The media I/F 907 reads a program or data stored in a recording medium 912, and outputs the program or data to the CPU 901 via the RAM 903. The CPU 901 loads a program related to target processing from the recording medium 912 onto the RAM 903 via the media I/F 907 and executes the loaded program. The recording medium 912 is an optical recording medium such as a digital versatile disc (DVD) or a phase change rewritable disk (PD), a magneto-optical recording medium such as a magneto optical disk (MO), a magnetic recording medium, a semiconductor memory, or the like.

In a case where the computer 900 functions as the controller 20 according to the present invention, for example, the CPU 901 of the computer 900 implements the functions of the controller 20 by executing the program loaded on the RAM 903. In addition, the HDD 904 stores data in the RAM 903. The CPU 901 reads the program related to the target processing from the recording medium 912 and executes the program. Additionally, the CPU 901 may read the program related to the target processing from other devices via the communication network (NW 920).

Effects

Hereinafter, effects of the detection and handling control system 1000 and the like according to the present invention will be described.

A detection and handling control system according to the present invention is a detection and handling control system 1000 that performs detection and handling of a cyber attack, the detection and handling control system 1000 including: a controller 20 that performs network control in an access network; and a hardware accelerator 10 that is connected to a communication device (access network communication device 30) of the access network and to the controller 20, wherein the hardware accelerator 10 includes: a data acquisition unit 110 that acquires communication data from the communication device; a data preprocessing unit 120 that performs, on the acquired communication data, preprocessing of extracting predetermined data required for attack detection and performing statistical processing on the extracted data, and transmits the preprocessed data to the controller 20; an attack detection unit 130 that acquires a learning model for detecting an attack to be executed through the communication data from the controller 20 and makes a determination in inline processing using the learning model as to whether the communication data acquired by the data acquisition unit 110 is the attack; a detection alert notification unit 140 that generates a detection alert including detection information and network information and transmits the detection alert to the controller 20, the detection information including a detection reason of the communication data determined as the attack, the network information being related to the communication data; and a handling performance unit 150 that performs, based on a handling control policy acquired from the controller 20 and including information required for attack handling, attack handling on the communication data acquired by the data acquisition unit 110 in inline processing, and wherein the controller 20 includes: a learning unit 210 that acquires the preprocessed data and generates the learning model for detecting the attack to be executed through the communication data; and a handling determination unit 230 that makes a determination using the acquired detection alert as to whether attack handling is required, and when attack handling is required, creates the handling control policy including a type of the attack and a handling technique and transmits the handling control policy to the hardware accelerator 10.
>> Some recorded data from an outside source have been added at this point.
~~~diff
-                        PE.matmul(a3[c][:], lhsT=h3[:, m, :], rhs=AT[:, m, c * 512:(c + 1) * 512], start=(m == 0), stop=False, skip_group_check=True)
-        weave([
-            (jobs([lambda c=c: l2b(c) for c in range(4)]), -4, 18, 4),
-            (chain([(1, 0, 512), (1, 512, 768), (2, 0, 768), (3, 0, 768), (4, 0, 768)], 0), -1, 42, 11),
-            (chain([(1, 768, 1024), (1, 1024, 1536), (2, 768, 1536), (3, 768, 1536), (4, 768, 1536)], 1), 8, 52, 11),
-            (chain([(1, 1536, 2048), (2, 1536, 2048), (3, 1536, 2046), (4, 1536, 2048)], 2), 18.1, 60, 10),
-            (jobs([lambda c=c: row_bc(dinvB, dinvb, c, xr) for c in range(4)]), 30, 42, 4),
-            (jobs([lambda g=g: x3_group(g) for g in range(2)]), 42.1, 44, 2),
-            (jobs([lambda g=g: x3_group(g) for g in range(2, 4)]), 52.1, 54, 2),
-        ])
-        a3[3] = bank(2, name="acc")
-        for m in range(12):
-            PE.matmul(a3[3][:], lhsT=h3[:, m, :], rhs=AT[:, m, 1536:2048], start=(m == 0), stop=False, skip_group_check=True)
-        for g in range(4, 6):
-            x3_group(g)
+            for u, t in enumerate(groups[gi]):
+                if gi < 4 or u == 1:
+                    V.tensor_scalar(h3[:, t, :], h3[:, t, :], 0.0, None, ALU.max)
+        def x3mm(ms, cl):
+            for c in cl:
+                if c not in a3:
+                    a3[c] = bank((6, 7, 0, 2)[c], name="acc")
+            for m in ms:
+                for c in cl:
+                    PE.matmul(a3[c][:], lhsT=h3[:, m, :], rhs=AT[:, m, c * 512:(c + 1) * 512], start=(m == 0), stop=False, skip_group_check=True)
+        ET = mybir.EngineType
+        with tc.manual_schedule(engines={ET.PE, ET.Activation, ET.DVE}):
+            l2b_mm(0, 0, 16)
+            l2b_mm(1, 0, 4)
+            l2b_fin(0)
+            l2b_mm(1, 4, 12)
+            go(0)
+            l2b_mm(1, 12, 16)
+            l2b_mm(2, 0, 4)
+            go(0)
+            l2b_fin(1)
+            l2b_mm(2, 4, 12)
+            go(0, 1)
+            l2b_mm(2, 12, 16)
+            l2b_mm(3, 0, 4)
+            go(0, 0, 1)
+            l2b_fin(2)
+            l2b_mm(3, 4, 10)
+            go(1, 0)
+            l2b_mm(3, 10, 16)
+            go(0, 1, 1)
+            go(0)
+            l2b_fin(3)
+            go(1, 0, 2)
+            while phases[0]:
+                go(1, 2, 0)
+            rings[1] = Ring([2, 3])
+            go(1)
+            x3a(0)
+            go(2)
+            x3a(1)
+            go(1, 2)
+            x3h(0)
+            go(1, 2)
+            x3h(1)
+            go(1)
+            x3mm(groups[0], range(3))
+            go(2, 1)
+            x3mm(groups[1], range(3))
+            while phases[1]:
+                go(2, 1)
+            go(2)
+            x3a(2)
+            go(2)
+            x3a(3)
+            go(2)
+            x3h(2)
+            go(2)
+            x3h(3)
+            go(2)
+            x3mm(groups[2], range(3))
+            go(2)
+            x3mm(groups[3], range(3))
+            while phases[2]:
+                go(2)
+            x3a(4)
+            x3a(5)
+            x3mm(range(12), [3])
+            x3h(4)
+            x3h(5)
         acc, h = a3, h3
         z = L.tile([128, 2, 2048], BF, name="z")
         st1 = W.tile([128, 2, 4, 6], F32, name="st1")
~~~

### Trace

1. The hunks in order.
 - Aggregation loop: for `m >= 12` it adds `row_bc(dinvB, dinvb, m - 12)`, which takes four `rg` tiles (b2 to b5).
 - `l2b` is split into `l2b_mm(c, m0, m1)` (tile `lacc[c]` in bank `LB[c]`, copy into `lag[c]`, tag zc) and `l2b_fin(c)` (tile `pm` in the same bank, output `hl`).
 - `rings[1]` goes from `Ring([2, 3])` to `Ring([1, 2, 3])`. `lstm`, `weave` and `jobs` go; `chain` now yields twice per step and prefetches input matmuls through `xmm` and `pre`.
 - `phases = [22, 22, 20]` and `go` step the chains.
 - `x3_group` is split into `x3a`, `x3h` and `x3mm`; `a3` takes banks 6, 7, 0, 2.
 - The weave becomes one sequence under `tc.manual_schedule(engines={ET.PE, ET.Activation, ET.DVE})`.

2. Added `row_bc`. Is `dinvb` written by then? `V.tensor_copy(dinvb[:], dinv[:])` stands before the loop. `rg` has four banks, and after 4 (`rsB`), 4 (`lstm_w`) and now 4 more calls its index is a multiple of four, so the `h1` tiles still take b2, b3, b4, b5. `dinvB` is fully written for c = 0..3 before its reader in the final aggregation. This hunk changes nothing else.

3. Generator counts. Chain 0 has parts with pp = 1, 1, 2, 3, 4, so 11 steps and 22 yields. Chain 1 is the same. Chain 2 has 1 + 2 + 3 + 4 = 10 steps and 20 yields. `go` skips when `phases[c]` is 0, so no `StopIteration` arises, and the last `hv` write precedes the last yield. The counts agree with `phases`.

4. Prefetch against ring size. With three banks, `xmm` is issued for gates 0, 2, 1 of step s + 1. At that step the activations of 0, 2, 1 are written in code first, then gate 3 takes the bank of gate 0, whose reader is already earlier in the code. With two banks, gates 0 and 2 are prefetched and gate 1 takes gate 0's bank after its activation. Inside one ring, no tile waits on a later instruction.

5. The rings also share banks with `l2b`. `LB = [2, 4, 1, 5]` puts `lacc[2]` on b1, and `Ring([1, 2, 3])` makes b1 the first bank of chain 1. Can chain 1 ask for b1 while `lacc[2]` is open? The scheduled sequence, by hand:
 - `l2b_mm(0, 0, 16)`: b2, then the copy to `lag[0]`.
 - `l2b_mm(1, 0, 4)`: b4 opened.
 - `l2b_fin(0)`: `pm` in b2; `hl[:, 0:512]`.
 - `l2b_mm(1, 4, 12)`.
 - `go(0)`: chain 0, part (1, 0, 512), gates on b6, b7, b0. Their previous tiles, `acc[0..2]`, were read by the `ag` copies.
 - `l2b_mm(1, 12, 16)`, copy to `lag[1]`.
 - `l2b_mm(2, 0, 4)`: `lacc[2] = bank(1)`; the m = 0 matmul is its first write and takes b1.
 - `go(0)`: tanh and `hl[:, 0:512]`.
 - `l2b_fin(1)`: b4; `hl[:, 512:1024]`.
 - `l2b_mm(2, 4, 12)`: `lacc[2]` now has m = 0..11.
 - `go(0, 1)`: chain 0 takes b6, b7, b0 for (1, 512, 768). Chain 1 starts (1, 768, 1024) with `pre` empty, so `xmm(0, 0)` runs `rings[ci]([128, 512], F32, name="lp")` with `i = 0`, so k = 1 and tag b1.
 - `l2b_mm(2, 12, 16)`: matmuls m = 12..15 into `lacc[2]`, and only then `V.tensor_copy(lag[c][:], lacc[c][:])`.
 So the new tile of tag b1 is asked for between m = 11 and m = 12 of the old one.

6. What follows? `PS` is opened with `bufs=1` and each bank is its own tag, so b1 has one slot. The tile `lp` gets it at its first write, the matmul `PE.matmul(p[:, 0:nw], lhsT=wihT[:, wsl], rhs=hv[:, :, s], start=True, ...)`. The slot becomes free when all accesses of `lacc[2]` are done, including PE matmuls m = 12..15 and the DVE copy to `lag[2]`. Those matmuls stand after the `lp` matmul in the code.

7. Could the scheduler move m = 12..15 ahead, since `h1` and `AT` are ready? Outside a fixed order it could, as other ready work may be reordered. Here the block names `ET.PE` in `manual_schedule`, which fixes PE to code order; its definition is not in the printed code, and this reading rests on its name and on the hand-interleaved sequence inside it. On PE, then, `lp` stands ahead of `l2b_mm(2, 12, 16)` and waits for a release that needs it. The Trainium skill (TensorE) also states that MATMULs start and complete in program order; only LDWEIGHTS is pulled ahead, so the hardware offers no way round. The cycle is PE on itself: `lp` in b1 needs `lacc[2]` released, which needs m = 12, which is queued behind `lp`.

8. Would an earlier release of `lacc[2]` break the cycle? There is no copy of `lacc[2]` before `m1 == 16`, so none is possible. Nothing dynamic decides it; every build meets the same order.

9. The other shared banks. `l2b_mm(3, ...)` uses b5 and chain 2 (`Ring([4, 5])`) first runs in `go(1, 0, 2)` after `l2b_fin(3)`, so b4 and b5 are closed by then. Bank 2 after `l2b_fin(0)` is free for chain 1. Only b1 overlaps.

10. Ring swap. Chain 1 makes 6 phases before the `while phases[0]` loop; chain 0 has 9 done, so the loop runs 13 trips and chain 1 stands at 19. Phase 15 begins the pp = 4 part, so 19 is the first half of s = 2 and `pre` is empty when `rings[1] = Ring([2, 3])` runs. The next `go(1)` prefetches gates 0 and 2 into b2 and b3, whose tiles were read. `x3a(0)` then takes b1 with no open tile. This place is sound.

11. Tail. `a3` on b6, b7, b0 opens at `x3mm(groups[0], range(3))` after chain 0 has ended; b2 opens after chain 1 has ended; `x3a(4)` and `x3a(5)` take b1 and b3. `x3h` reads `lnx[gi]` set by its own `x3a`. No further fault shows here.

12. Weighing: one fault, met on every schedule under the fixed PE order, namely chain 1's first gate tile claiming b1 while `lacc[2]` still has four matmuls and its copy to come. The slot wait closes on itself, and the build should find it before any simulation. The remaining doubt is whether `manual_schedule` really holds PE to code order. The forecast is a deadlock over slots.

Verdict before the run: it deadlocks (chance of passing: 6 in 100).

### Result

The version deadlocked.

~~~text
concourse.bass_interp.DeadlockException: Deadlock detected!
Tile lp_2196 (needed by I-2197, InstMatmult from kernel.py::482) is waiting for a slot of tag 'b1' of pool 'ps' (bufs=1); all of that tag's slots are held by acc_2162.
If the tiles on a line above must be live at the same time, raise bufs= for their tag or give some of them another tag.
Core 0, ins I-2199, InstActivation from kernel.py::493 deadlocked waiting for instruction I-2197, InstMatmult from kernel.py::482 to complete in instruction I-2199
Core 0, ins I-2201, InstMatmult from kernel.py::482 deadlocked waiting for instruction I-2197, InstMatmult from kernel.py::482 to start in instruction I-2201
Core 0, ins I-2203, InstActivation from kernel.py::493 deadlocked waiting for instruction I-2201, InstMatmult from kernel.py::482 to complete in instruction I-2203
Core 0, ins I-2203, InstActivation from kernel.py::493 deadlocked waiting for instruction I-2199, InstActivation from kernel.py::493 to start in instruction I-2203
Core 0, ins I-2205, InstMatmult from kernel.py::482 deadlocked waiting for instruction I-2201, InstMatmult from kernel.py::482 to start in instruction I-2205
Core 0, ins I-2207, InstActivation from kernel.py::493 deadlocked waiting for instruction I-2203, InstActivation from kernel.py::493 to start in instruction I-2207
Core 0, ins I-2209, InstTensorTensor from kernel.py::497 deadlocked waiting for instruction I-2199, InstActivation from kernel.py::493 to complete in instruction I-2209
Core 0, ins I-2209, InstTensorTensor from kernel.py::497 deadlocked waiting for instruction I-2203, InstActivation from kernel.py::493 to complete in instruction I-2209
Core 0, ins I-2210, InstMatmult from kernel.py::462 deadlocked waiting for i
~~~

As described above, in the detection and handling control system 1000, the hardware accelerator 10 and the controller 20 are functionally separated regarding learning, attack detection, and attack handling, which makes it possible to reduce the delay time in attack detection and attack handling and to reduce the resources used in the communication device (access network communication device 30). In addition, the detection and handling control system 1000 is able to perform attack detection and attack handling with a low latency and low resources. Thus, it is possible to perform, even in a network with strict delay requirements, data analysis, attack detection, and attack handling in real time, and perform secure network operations.

Further, in the detection and handling control system 1000, the hardware accelerator 10 and the controller 20 are functionally separated regarding security-related functions in learning, attack detection, and attack handling, which makes it possible to introduce security functionality without affecting services, such as a load and a delay on the communication device (access network communication device 30).

Furthermore, the detection and handling control system 1000 includes the programmable hardware accelerator 10, which makes it possible to perform switching of offloading specific processing. Therefore, it is possible to, while sharing the security function with other functions, reduce the resources used and improve power efficiency as compared with the operation by the CPU of the communication device.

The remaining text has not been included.